Feature Engineering & Feature Stores • Feature Transformation Pipelines (Spark, Flink)Medium⏱️ ~3 min
Feature Transformation Pipelines: Streaming vs Batch Architecture
Feature transformation pipelines compute model features from raw events with strict requirements for freshness, reproducibility, and consistency. Two execution models dominate production: continuous streaming (Flink style) and micro-batch or batch (Spark style). Both express transformations as Directed Acyclic Graphs (DAGs) of operators like map, filter, join, and aggregate, but they fundamentally differ in time semantics and latency characteristics.

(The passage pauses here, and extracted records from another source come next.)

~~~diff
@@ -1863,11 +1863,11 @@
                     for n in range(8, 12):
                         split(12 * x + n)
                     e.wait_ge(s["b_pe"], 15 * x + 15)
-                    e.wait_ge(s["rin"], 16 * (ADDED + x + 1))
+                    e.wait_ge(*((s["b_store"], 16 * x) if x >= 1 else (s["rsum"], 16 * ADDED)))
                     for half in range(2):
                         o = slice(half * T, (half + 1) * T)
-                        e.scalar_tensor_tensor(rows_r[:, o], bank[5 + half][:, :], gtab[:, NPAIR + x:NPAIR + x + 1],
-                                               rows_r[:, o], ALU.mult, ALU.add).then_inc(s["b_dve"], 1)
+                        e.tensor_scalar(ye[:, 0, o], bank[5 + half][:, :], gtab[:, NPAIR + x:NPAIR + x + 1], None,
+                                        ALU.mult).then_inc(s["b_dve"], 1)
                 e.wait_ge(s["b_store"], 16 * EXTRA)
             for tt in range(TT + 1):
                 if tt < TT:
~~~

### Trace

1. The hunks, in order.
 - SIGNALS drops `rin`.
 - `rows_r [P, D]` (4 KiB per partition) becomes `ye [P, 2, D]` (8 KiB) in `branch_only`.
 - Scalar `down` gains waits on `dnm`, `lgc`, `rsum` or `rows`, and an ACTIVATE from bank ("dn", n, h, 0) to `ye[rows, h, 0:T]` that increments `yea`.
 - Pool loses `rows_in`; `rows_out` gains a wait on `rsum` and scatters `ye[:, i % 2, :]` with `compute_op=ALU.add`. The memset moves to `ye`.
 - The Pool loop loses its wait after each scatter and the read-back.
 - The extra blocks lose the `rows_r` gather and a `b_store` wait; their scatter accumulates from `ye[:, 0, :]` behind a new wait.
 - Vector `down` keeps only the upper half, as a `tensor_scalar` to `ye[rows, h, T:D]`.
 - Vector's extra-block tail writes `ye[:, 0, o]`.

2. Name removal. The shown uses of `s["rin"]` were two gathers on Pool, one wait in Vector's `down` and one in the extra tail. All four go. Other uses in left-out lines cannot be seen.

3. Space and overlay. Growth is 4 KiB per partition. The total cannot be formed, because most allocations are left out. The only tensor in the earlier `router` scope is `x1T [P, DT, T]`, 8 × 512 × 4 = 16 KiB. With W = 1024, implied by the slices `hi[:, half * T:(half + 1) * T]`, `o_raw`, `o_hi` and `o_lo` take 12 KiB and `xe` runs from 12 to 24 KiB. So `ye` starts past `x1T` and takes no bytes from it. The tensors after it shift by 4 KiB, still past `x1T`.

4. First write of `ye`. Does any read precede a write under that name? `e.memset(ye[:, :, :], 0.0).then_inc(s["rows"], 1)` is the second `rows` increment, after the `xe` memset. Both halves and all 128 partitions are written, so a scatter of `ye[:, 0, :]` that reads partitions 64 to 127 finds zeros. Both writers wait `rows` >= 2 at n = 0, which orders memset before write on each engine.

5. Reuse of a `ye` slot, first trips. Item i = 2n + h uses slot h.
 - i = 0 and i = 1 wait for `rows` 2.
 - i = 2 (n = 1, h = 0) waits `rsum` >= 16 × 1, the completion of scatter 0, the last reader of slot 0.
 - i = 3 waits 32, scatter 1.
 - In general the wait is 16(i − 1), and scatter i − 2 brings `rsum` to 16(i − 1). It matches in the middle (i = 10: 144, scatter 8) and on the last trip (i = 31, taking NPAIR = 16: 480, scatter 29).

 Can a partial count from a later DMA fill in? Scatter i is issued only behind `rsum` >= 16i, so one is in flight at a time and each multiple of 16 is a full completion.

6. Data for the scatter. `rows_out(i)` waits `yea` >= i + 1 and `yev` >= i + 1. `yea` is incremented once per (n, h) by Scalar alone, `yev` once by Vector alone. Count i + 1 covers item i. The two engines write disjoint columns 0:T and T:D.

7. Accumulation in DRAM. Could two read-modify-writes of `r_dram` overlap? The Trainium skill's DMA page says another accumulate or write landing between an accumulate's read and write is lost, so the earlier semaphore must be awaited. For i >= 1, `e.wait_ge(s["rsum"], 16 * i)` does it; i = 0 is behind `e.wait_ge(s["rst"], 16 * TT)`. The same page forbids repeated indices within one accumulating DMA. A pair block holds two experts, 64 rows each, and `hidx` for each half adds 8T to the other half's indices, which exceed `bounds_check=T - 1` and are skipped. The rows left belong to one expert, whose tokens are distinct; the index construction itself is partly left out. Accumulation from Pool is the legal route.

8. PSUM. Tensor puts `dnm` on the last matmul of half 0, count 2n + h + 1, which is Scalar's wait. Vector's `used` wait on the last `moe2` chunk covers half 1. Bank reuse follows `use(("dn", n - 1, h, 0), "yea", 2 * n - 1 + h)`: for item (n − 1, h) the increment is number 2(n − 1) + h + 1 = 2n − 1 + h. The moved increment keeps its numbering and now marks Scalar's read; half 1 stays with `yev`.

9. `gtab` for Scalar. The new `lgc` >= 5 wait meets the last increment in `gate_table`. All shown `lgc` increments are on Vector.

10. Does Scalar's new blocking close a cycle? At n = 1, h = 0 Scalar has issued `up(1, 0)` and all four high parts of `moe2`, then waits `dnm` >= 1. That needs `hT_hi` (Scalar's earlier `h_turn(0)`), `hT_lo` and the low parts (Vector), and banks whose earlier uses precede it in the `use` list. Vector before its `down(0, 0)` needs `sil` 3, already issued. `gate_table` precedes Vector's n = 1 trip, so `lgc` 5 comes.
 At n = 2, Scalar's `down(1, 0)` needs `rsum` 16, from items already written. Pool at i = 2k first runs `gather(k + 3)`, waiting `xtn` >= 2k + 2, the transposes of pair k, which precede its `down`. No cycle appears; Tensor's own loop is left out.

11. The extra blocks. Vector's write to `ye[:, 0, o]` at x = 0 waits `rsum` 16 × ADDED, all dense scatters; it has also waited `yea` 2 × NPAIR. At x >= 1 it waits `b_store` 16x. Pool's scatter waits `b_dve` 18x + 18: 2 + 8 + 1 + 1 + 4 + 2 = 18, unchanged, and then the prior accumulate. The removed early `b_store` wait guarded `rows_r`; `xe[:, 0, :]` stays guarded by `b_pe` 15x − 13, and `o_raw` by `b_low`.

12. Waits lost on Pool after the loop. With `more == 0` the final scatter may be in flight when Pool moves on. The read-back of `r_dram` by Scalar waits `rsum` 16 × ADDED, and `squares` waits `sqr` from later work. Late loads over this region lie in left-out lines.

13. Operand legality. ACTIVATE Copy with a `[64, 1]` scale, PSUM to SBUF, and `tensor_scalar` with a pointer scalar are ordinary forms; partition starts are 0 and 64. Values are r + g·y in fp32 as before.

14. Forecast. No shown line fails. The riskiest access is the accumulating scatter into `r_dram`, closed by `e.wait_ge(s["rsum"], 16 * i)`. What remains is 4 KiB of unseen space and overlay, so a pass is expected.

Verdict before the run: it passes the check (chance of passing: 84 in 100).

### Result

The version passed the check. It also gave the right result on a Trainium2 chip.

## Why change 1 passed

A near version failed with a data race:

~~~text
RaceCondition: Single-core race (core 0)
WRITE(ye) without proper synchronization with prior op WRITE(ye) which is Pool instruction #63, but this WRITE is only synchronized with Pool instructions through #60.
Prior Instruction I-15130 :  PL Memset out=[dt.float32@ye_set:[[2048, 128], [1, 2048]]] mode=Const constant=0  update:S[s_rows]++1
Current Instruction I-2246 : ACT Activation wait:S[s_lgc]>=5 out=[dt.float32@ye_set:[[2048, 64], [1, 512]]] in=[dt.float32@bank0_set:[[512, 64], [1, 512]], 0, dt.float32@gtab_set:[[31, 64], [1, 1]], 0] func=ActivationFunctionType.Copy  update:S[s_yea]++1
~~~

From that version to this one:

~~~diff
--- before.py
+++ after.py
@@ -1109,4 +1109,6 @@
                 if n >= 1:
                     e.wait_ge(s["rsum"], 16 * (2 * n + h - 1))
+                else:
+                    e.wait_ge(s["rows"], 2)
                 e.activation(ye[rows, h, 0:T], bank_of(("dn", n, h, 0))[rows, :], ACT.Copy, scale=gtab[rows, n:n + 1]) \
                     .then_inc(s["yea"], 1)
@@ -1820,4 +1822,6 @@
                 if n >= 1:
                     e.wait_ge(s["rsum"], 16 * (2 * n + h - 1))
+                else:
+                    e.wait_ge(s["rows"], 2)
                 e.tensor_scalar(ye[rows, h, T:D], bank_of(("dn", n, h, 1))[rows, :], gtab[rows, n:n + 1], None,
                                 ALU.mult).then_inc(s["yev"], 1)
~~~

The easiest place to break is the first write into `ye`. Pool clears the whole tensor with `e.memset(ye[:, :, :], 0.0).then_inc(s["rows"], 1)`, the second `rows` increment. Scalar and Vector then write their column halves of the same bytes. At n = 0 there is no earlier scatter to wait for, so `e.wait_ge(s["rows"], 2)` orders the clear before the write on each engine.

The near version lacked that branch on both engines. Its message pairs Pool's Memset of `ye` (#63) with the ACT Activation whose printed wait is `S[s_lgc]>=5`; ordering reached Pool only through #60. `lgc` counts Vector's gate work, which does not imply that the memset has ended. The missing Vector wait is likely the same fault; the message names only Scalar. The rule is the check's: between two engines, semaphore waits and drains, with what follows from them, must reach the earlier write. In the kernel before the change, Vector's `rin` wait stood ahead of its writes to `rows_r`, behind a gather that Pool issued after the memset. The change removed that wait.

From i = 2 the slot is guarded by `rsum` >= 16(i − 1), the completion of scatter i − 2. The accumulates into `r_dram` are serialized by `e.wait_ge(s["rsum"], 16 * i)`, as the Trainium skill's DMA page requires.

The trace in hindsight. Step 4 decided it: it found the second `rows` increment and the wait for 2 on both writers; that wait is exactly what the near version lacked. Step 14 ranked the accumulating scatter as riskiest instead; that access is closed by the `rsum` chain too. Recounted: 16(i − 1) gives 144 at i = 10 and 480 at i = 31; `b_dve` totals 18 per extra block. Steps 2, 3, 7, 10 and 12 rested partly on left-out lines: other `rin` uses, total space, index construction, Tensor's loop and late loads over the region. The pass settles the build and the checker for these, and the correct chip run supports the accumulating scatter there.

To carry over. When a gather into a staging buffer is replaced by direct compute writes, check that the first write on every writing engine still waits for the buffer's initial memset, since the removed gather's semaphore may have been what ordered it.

Streaming pipelines run continuously with event time semantics, watermarks, and stateful functions. They achieve sub-500ms end to end latency with exactly once state updates via checkpointing. Stateful operators maintain keyed state at hundreds of gigabytes to multi-terabyte scale, enabling features like rolling counts over the last 5 minutes per user without external database round trips.
Batch and micro-batch pipelines execute over bounded datasets or small time windows. Spark style batch delivers high throughput optimizations like whole stage code generation and columnar formats, making it ideal for large historical recomputations. Micro-batch streaming provides 1 to 10 second latency with stronger compatibility with existing Extract, Transform, Load (ETL) infrastructure.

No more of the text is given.